US Secretary of State Mike Pompeo made a lightning visit to Jerusalem on Wednesday, sidestepping coronavirus restrictions to discuss Israel’s controversial West Bank annexation plans with Prime Minister Benjamin Netanyahu.
Washington’s top diplomat touched down at Tel Aviv’s international airport wearing a mask in the colours of the American flag, as Israel made an exception to its ban on foreign visitors for its key ally.
Mr Pompeo’s visit came the day before Israel’s government is due to be sworn in, ending a protracted political crisis and paving the way for Mr Netanyahu to implement parts of a US peace plan unveiled in January.
The proposal involves Israel annexing swathes of the occupied West Bank, a move which the incoming Cabinet says could be on its agenda as early as 1 July.
“There remains work yet to do and we need to make progress on that, I’m looking forward to it,” Mr Pompeo said at the prime minister’s Jerusalem residence.
Kick-starting Washington’s peace initiative ahead of US elections in November could win favour with evangelical supporters of President Donald Trump, who is grappling with an economic crisis as his country confronts the world’s highest coronavirus death toll.
But Mr Pompeo has refused to say whether the US administration backs Israel’s timetable for annexation.
“This is a decision that the Israelis will make,” he told the Israel Hayom newspaper. “I want to understand how the new leadership, the soon-to-be new government, is thinking about that."
Mr Pompeo did not meet with officials from the Palestinian Authority, which cut ties with Washington in 2017 over its perceived pro-Israel bias and has flatly rejected the US plan.
Following talks with the Israeli prime minister, Mr Pompeo met with the premier’s former rival Benny Gantz who will initially serve as defence minister in the new administration. He is also set to become prime minister next year, under the coalition deal which will see Mr Netanyahu step aside in 18 months.
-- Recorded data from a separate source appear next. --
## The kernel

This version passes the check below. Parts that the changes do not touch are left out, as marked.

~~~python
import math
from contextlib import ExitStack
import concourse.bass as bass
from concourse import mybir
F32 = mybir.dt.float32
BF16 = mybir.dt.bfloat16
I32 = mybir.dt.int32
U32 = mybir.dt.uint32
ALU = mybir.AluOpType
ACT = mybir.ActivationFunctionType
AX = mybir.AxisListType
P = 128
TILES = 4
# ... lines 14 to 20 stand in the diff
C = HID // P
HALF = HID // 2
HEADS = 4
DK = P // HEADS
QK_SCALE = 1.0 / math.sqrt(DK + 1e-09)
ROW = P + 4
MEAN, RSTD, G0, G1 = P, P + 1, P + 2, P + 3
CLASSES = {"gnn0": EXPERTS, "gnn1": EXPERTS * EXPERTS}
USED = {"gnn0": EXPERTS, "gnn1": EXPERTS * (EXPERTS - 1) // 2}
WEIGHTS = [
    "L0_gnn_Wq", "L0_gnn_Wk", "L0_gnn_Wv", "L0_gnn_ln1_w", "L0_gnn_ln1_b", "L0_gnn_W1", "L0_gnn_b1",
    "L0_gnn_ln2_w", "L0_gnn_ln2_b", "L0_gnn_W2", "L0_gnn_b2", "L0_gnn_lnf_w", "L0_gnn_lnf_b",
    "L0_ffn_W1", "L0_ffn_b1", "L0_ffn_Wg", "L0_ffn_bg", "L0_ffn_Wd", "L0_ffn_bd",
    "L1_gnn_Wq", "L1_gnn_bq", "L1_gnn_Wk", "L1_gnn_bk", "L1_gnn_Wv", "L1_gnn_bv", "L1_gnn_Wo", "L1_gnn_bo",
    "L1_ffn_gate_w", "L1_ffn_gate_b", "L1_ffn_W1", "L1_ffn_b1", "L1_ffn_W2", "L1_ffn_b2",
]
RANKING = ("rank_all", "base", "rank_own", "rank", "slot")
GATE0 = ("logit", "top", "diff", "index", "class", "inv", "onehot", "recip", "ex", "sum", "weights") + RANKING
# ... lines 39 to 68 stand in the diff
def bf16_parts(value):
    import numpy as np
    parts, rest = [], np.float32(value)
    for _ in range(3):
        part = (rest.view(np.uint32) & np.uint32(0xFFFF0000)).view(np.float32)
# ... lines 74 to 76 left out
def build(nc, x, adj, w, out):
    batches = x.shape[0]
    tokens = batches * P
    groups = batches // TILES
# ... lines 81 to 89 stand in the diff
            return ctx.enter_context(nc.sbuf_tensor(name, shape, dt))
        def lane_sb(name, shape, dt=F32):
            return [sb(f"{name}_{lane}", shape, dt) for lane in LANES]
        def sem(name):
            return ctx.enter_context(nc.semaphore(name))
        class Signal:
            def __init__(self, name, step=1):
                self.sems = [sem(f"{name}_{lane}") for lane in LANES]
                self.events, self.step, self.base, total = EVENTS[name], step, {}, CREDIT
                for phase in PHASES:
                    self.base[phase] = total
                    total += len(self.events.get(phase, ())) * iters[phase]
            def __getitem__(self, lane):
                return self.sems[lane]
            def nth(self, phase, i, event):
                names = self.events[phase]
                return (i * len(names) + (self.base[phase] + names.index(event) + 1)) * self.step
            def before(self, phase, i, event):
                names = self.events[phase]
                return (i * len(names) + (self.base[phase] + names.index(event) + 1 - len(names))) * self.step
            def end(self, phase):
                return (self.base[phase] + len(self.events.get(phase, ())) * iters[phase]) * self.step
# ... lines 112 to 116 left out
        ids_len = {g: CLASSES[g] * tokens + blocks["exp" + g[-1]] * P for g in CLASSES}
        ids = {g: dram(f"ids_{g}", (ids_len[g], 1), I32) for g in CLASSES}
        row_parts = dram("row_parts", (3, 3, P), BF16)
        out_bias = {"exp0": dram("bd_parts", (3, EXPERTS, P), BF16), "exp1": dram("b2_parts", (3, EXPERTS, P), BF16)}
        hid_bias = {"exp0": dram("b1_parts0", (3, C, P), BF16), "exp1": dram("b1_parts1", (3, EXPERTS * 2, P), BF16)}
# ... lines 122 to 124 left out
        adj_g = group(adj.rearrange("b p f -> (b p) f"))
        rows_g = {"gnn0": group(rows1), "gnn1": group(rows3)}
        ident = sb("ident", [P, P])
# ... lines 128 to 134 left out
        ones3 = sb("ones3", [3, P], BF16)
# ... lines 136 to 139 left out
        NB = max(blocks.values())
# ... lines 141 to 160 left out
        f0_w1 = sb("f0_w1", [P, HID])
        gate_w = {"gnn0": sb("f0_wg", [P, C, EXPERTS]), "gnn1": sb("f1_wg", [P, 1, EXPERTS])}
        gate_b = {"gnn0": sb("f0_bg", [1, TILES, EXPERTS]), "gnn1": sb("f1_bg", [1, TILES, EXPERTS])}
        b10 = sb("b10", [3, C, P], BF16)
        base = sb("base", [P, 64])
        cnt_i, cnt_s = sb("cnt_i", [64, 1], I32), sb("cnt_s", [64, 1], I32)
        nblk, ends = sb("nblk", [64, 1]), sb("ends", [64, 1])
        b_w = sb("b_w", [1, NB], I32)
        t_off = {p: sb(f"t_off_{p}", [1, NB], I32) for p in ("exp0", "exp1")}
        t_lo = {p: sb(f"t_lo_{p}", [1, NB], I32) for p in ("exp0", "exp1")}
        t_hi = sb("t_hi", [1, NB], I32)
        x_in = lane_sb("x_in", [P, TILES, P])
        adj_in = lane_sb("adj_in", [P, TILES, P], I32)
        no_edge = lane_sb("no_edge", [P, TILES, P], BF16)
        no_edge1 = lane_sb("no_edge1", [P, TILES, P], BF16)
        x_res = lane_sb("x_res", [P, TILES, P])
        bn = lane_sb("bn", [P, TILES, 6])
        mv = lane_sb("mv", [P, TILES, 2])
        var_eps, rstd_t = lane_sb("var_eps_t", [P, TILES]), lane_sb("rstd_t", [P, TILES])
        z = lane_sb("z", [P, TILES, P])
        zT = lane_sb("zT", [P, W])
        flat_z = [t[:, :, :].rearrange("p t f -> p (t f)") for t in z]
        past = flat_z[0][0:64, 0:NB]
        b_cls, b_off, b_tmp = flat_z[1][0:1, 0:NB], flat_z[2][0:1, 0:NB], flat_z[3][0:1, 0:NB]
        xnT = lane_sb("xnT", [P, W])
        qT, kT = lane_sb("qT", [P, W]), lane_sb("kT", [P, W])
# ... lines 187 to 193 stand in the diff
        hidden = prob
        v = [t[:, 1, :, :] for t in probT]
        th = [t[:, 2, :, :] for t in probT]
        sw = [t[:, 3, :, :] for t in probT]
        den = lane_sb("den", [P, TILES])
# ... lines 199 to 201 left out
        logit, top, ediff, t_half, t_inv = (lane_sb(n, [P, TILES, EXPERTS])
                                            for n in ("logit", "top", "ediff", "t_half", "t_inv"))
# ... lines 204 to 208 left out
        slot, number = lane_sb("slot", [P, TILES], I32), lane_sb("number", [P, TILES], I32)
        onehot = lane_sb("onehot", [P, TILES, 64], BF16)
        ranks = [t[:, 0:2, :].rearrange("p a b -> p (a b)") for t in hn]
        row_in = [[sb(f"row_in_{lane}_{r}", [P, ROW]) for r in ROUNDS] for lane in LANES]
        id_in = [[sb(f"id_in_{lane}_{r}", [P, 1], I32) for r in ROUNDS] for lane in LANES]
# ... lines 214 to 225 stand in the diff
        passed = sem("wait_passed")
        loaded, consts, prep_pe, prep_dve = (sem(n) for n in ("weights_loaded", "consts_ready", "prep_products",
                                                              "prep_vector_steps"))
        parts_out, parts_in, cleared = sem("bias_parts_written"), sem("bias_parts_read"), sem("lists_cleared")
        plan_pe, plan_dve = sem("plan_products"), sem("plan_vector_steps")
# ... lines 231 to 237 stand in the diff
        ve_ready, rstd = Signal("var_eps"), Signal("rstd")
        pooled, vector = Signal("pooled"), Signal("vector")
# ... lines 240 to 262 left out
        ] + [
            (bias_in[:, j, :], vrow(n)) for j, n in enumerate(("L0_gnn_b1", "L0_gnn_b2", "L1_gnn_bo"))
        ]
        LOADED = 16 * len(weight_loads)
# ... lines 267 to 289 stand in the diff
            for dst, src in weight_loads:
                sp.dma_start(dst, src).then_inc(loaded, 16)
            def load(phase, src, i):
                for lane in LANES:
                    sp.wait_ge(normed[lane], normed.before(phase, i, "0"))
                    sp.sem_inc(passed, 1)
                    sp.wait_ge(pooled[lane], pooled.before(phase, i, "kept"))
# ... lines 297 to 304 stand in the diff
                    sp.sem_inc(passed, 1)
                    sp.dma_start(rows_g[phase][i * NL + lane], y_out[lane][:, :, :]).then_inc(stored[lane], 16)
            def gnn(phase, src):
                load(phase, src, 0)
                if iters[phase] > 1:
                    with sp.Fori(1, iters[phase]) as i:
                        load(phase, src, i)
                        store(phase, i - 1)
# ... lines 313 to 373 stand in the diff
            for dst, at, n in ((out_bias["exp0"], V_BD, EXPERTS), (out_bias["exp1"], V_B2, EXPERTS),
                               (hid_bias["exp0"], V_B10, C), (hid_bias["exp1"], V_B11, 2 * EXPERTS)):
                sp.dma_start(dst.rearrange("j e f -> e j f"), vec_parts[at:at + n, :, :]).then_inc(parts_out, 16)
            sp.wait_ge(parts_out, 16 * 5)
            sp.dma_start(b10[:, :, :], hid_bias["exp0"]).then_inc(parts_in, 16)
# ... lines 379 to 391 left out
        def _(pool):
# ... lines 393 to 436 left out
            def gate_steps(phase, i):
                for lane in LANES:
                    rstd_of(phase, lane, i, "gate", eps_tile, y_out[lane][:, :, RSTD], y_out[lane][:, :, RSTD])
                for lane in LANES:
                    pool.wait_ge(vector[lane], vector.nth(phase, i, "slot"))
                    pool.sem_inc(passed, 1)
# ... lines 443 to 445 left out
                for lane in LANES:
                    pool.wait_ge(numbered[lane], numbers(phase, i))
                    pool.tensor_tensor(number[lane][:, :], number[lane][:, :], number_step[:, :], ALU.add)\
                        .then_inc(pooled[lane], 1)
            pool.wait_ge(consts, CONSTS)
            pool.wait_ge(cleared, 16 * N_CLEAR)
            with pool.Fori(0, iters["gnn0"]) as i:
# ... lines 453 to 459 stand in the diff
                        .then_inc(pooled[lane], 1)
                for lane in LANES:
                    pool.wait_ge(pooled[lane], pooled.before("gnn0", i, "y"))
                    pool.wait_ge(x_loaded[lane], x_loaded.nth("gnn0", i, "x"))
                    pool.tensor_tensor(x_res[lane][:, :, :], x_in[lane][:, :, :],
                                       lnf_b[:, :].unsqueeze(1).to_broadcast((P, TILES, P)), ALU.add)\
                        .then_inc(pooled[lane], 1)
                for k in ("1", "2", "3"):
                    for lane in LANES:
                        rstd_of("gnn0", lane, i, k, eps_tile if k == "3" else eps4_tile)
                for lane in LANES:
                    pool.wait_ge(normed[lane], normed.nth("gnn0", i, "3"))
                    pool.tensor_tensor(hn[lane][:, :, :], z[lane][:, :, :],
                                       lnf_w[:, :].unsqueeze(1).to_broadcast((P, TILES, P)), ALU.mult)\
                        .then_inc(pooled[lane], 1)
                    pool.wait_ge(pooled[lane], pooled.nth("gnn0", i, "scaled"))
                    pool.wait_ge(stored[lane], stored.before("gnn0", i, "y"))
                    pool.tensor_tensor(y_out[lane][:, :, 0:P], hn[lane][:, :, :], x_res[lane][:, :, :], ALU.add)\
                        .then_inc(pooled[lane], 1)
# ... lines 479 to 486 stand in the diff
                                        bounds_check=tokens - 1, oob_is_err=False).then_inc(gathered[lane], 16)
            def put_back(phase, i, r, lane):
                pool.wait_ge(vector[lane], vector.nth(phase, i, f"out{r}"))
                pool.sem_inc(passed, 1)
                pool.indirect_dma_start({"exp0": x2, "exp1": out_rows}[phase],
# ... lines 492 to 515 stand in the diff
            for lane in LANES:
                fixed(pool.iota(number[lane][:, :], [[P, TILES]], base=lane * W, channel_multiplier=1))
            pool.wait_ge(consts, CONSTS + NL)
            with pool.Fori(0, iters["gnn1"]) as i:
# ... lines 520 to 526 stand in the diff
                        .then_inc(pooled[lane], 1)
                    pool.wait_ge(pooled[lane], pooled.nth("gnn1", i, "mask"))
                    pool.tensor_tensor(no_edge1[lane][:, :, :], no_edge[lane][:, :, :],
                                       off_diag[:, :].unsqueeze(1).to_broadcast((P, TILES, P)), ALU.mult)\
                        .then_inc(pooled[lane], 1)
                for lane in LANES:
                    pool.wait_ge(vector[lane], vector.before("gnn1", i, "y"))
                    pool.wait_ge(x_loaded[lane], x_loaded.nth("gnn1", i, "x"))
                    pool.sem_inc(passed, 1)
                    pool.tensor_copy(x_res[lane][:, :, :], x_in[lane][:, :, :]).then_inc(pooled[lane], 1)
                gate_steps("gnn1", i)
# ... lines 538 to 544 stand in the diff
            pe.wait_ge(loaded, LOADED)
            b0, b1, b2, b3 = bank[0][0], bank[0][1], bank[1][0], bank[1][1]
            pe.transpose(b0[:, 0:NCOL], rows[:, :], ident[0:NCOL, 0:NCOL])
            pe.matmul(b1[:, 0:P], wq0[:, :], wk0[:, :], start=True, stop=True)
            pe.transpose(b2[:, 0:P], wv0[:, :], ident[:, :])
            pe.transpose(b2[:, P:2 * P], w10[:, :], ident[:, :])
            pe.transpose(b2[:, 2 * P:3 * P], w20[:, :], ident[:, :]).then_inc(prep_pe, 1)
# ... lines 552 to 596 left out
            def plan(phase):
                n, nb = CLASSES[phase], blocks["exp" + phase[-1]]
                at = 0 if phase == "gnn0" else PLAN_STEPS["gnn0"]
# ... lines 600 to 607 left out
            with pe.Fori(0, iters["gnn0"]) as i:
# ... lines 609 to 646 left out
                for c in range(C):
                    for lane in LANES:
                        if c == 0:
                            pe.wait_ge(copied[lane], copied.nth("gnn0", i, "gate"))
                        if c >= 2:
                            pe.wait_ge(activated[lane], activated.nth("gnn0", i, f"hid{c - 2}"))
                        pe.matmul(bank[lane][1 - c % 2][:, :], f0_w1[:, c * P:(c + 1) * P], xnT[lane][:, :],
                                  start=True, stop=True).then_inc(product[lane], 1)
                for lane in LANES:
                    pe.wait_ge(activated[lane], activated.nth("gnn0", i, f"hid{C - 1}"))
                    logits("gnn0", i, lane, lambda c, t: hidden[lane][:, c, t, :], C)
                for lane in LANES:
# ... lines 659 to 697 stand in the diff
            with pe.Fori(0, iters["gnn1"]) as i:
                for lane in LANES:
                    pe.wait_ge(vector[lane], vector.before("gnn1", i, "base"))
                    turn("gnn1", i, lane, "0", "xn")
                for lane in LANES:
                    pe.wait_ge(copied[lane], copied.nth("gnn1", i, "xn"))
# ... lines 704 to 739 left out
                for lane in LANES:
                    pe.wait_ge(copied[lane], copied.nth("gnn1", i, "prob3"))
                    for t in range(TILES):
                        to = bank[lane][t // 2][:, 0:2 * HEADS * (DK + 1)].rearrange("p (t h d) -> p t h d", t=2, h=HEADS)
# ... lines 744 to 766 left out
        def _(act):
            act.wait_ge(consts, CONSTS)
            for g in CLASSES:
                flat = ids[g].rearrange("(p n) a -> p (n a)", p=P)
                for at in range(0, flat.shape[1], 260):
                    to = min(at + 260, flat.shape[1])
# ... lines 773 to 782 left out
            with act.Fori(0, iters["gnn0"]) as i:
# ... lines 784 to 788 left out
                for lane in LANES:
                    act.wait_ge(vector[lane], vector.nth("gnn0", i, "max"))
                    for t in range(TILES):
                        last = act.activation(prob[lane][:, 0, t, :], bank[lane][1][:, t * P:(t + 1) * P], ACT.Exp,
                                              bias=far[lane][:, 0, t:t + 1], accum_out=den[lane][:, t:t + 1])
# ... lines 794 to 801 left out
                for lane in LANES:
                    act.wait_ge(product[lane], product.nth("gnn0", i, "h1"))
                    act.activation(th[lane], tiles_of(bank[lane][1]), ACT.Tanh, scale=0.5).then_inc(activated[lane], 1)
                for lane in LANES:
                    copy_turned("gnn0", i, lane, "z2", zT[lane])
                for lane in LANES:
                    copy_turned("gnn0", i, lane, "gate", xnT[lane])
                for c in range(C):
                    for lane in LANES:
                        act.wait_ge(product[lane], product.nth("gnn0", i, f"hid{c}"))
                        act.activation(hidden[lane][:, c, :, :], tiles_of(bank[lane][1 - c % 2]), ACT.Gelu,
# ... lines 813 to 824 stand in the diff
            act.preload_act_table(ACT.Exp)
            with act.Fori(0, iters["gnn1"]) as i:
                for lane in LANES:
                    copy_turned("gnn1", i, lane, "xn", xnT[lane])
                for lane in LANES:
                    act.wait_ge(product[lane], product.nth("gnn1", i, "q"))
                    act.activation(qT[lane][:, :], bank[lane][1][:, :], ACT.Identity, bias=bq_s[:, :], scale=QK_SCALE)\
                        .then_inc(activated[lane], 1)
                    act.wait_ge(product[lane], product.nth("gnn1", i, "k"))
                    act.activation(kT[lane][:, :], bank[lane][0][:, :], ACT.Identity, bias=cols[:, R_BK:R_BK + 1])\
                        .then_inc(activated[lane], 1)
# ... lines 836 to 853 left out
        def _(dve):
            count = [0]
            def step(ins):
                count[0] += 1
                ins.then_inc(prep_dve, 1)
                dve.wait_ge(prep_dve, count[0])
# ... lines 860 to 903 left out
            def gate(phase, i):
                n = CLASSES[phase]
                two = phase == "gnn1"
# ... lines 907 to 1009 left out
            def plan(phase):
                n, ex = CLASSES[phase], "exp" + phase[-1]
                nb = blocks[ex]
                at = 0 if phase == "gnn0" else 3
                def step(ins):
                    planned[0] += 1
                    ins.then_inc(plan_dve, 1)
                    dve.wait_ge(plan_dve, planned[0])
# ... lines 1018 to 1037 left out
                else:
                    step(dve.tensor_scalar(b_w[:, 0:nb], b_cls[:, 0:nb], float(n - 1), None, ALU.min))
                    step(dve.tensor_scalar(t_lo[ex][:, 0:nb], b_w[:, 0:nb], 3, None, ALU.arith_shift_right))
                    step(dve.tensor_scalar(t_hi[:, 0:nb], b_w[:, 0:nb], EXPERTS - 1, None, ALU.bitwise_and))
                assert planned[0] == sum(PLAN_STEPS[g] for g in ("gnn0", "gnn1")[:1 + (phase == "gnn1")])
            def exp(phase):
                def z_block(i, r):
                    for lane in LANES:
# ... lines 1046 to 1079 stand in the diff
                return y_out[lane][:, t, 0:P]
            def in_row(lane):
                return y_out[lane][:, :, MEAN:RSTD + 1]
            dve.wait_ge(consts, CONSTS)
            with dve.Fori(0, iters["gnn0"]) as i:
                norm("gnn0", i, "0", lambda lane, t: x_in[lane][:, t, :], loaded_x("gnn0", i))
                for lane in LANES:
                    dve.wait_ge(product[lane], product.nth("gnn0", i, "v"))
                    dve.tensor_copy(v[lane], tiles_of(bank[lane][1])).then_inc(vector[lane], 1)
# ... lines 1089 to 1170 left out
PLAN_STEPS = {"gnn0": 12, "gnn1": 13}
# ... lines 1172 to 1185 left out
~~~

The deal clinched last month avoids a fourth election but has been criticised by voters who backed Mr Gantz on his pledge not to serve under an indicted Mr Netanyahu, whose corruption trial starts later this month.
Arriving to meet Mr Pompeo outside the residence of US Ambassador David Friedman, Mr Gantz strode past the mask-clad security detail and bowed in greeting to the secretary of state.
The ambassador himself was absent from the day’s events as he was suffering from “mild upper-respiratory symptoms”, although tested negative for coronavirus according to an embassy spokesperson.
Outside the residence, Mr Pompeo ignored a press question about Arab countries’ expected response if Israel forges ahead with annexation.
Last week the UAE foreign ministry warned of “dangerous repercussions” and said the move could fuel further conflict, adding to broader international condemnation of the plan.
Annexation is set to be “the most important item on the agenda” when European Union foreign ministers meet on Friday, the bloc’s foreign affairs chief Josep Borrell said this week.
Pushing ahead with annexing some of the territory which Israel seized in the 1967 Arab-Israeli War could also threaten a fragile peace deal with Jordan signed in 1994.
Mr Pompeo’s visit came amid increased tensions in the West Bank, after a 15-year-old Palestinian boy was shot dead by Israeli troops according to the Palestinian health ministry. The Israeli military said it used live fire in response to a “violent riot” which erupted when soldiers went to make arrests near the city of Hebron.
A day earlier, a 21-year-old Israeli soldier was killed in the northern West Bank when a rock was thrown at him during a military operation near Jenin city.
As well as the peace plan and the pandemic, Iran was also high on the agenda of Mr Pompeo’s separate talks with the prime minister and Mr Gantz.
Ahead of the bilateral talks, Mr Netanyahu said they would discuss “our partnership to combat and confront and roll back Iran’s aggression in the Middle East, in Syria, everywhere else.”
Israel has repeatedly launched strikes against Iranian forces in Syria who are supporting President Bashar Al Assad. With Mr Netanyahu set to continue as Israel’s longest-serving leader, such strikes are expected to continue unabated.